Среди пластинок – виниловых, теперь ставших почти реликтовыми, – Листа не было. Следы юности оказались не так уж и глубоки, в них прочитывались другие имена – Адамо, Легран, Высоцкий, Дассен… Они тоже легко уживались и в нем самом, и в его маленькой комнате, выкрашенной матерью в цвет персика. Наверное, ей хотелось, чтобы ее сыну спалось сладко, и сны его были радостными.
Теперь она ничего не могла поделать с тем, что ночами за ним является деревянный корабль без парусов, похожий на подгнивший гроб, который неумный шутник столкнул в воду. Никита подозревал, что сам и был этим шутником.
Выйдя из психиатрической больницы, он, ничуть не колеблясь, отправился к отцу. Его не оставляло ощущение, что пойти больше некуда, хотя знал, что и Таня, и дочка его ждут. А теперь, стоя босиком у темного окна, за которым стонал и рвался куда-то некто огромный и беспомощный в своей ярости, Никита и сам ощущал похожую беспомощность. Он растерянно спрашивал себя, что делает здесь, как удивлялся бы любой человек, обнаруживший среди ночи над собой не тот потолок, который привык видеть, открывая глаза.
Он подумал, что, должно быть, просто привязался к месту, как одна из тех кошек, что в невероятных количествах развелись в доме отца после смерти матери. То одна, то другая из кошек время от времени исчезала, и отец переживал эту очередную потерю так, будто рвалась еще одна ниточка, что связывала его с покойной женой. Он, не шутя, верил, будто кошки передают ей все, что вечерами выслушивают от него.

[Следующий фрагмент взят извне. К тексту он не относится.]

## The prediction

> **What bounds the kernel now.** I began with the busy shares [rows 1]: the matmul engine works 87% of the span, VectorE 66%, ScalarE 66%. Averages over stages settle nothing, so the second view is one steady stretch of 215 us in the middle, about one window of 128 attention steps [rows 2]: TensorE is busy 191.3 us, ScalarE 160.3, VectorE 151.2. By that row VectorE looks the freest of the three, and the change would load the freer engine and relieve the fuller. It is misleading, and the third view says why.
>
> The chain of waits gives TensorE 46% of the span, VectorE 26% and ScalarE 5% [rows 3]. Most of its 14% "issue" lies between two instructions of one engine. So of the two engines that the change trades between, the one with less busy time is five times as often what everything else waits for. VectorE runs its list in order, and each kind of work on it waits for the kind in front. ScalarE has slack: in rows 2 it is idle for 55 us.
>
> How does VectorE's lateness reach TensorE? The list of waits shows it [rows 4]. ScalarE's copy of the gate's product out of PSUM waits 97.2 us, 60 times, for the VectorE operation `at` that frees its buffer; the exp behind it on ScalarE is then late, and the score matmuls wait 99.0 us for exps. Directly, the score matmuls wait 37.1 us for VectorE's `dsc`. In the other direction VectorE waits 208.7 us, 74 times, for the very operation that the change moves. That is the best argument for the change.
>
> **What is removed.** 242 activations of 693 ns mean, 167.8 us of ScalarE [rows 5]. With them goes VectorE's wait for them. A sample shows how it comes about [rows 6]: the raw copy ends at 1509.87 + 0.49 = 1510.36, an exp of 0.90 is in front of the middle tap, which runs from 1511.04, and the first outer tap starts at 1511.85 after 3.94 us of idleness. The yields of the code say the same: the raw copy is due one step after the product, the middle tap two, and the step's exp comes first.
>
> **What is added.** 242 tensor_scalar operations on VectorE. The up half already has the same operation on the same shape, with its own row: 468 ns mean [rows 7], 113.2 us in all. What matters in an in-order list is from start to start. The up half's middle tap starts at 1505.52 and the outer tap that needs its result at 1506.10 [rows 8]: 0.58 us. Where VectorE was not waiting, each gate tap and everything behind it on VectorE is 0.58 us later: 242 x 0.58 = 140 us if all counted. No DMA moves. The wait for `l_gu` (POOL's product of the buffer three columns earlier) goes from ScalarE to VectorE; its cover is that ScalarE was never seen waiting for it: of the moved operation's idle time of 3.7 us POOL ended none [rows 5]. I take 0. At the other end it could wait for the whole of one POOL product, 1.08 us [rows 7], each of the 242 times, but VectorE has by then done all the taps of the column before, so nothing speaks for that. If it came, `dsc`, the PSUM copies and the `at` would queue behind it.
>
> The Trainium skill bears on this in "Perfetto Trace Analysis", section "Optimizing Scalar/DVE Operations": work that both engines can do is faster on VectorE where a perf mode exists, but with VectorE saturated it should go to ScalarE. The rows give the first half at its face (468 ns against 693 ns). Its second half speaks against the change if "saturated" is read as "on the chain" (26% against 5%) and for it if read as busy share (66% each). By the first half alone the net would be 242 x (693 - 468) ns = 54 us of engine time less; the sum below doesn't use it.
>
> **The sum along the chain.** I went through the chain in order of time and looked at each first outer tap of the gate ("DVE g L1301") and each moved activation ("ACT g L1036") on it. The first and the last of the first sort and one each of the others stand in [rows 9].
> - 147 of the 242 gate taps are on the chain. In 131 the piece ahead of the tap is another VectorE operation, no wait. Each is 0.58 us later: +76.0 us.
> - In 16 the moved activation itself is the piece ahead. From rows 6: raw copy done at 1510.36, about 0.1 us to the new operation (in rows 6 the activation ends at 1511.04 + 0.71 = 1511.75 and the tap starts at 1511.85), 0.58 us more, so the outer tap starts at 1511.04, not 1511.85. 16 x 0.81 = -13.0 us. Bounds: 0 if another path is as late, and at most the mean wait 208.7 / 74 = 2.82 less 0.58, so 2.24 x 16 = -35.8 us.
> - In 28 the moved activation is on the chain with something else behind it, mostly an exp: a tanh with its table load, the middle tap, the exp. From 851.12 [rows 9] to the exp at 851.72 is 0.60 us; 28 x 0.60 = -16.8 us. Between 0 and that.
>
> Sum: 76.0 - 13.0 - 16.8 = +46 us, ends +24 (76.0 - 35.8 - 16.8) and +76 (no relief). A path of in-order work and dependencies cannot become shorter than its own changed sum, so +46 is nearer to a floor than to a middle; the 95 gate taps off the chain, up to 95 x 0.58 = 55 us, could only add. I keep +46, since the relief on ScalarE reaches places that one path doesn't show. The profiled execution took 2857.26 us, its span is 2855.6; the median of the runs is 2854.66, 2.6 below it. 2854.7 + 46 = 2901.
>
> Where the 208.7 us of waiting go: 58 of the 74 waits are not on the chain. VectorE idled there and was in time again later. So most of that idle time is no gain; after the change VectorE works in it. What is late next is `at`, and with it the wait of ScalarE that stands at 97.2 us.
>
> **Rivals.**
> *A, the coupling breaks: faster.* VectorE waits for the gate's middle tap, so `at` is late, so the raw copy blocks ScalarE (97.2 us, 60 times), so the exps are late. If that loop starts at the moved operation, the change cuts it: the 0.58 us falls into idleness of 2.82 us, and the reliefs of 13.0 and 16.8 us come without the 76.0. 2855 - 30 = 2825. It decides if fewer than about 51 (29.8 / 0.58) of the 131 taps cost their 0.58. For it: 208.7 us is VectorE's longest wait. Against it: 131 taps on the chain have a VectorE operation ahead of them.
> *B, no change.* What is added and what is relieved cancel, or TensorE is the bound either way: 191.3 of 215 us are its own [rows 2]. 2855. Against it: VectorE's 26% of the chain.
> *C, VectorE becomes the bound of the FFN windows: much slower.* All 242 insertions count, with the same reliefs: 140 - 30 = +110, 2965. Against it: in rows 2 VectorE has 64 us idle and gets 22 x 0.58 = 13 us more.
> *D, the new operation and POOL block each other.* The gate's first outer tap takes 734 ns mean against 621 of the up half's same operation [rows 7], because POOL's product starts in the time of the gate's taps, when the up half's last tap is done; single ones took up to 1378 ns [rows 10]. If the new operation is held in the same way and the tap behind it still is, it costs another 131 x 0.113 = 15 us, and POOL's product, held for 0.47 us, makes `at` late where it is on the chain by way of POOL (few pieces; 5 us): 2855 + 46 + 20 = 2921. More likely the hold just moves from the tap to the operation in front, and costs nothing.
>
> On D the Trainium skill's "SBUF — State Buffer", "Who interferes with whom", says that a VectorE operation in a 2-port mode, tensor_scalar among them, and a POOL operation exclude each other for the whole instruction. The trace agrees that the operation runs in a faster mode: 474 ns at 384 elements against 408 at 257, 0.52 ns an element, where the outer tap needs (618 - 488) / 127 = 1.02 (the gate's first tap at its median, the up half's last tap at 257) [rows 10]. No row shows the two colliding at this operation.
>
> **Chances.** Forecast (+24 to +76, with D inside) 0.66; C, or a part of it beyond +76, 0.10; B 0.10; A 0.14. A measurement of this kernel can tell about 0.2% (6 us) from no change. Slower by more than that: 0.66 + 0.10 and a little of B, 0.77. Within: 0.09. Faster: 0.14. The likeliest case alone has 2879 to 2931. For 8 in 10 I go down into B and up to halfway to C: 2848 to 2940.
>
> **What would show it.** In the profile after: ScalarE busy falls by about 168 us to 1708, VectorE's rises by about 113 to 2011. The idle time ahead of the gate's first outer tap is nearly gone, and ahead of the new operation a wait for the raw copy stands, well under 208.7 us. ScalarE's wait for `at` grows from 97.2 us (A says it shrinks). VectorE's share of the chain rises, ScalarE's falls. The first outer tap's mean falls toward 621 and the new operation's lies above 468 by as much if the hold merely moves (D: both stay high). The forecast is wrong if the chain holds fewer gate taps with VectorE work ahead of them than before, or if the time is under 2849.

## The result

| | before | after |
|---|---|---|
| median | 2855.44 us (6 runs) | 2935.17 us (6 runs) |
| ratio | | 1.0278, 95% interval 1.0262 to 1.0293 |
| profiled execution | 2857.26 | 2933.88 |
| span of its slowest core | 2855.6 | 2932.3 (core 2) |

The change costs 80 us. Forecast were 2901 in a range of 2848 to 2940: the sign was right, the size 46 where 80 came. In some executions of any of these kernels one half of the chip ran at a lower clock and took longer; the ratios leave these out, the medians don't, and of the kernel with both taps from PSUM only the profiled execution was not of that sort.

«Я не просто так сошел с ума, – хладнокровно решил Никита, добравшись мыслями до этих отцовских посиделок. – Это у нас, видимо, наследственное».
Не улыбнувшись этой нелепости, хотя ему уже объяснили, что депрессивное состояние, которое он пережил, не носит хронического характера и уже тем более не передается по наследству, Никита вернулся в постель и, отбросив одеяло, вытянулся на животе. Только сейчас он почувствовал, что еще способен получать удовольствие от одиночества и свежести постели, которых был лишен не только в больнице, но и – первого – все пятнадцать лет своего брака. Почему-то он все чаще ловил себя на том, что говорит не «семья», а «брак». Это казалось неправильным и несправедливым, ведь у него была самая настоящая семья. До того, как он вызвал внутри себя шторм и захлебнулся его мощью…
Все дожди собрались в месте том, где с тобою живем,
Где наш маленький дом в одночасье стал ветхим жильем.
Налетит ураган, меня к Гудвину он унесет —
В нашей сказке с тобою сложилось все наоборот.
Не спрошу у волшебника точной дороги назад,
Я пройду по плацу, где планеты проводят парад,
А на той стороне гору звездных камней наберу
И сложу дом другой… Но тебя в него не позову.
Впрочем, он подозревал: Таня и не догадывается, что их семьи больше нет. Разве он говорил ей об этом? Разве кто-нибудь говорил? Да и кто знает? Никита был уверен, что даже близким известно лишь то, что лежит на поверхности: товарищ по «Богеме» украл у Никиты рукопись и под своим именем издал сборник стихов. Странно, конечно, что за это Никита не набил ему морду и не побежал в суд, а угодил в психиатрию, но ведь не зря говорят, что «каждый по-своему с ума сходит».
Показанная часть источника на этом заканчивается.